Filipinos need to break the stranglehold of political dynasties
Before my retirement, my work visits to several Asian countries in the 2000s gave me the rare opportunity to gain firsthand knowledge of their socioeconomic, cultural, and political situations. This resulted from my interactions with all kinds of rights holders and duty bearers.
We are at par with our now-rich neighbors in educational attainment, intellectual capacity, innovations, etc. We are deeply religious like most of them, although we worship a different Supreme Being. In my travels, I then wondered why our country was far behind Singapore, Malaysia, etc. And yet we were better off than them in the past. I was also aware our poorer neighbors were fast catching up with us. For example, Vietnam, which was ravaged by a vicious war for years, was in full throttle. It’s obvious from the ’70s onwards, our country has retrogressed from one administration to another, except for a while after 2010.
Of course, debt of gratitude, crab mentality, not-invented-here syndrome, “gaya-gaya,” etc. obstruct our march toward progress and prosperity. And our governance lapses, foremost of which is graft and corruption, have prevented us from moving forward. One time, I overheard at a lounge in the Heathrow Airport that corrupt Philippine government officials laundered their stolen money abroad. Their counterparts in other Asian countries invested theirs in their respective countries. So corrupt government officials in other Asian countries were unwittingly helping their economies grow.
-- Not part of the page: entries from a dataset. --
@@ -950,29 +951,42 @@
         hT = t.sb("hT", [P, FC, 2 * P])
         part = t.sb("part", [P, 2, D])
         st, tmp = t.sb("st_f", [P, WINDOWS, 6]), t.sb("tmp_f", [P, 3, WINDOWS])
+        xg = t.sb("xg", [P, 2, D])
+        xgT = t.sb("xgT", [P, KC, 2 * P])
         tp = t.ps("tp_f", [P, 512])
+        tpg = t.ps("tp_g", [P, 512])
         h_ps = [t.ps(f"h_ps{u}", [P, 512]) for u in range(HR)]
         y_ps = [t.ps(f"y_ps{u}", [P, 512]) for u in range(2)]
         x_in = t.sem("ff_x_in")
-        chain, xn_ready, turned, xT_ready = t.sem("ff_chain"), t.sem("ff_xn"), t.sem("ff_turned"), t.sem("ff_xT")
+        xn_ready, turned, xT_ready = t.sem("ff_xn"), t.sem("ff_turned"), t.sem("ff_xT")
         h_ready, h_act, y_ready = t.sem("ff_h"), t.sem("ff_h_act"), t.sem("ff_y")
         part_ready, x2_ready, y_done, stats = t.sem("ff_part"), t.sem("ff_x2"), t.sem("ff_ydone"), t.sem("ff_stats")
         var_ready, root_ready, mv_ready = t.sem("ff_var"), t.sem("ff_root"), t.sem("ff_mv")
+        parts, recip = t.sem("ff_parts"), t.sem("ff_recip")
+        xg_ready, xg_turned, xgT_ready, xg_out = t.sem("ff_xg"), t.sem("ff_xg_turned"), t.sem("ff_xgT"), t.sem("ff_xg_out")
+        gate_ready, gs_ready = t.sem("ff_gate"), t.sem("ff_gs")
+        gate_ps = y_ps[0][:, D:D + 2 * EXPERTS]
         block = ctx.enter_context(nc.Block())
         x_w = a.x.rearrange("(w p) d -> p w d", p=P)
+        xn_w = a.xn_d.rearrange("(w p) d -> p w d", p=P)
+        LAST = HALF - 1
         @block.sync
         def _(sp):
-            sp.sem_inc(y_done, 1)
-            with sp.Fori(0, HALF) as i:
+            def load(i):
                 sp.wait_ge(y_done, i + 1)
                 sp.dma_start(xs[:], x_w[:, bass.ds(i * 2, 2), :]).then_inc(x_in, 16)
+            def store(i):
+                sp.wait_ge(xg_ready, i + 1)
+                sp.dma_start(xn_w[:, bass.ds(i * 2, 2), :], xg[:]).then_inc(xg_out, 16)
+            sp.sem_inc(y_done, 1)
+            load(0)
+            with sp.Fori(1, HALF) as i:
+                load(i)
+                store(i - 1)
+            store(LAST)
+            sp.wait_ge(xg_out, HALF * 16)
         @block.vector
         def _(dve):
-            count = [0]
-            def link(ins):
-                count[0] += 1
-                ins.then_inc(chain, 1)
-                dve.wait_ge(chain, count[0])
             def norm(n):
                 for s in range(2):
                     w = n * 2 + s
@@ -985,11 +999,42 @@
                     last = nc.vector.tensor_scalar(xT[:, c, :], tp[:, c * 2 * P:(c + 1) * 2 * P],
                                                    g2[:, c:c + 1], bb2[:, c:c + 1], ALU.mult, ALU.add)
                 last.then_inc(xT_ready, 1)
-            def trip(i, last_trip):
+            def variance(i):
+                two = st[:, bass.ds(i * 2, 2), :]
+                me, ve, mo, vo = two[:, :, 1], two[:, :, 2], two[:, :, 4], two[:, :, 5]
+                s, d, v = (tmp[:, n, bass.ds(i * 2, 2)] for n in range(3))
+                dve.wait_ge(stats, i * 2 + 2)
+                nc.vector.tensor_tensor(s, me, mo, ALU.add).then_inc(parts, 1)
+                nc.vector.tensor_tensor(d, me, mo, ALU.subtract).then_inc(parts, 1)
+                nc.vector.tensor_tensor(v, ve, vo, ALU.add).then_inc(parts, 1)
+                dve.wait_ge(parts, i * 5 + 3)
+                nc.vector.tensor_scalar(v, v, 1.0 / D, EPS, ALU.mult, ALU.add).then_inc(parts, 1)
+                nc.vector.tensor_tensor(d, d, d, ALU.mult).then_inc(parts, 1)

The Catholic Church forgives sins, no matter how mortal, once confessed to a clergy member. This practice allows politicians to commit sins time and time again. And all kinds of Christians attribute their personal and professional successes to God directly or via the intercessions of saints or pastors or evangelists. This belief encourages Christians to donate sums of money to their respective churches, which have become super rich. Religious orders must calibrate their tenets and practices in these troubled times.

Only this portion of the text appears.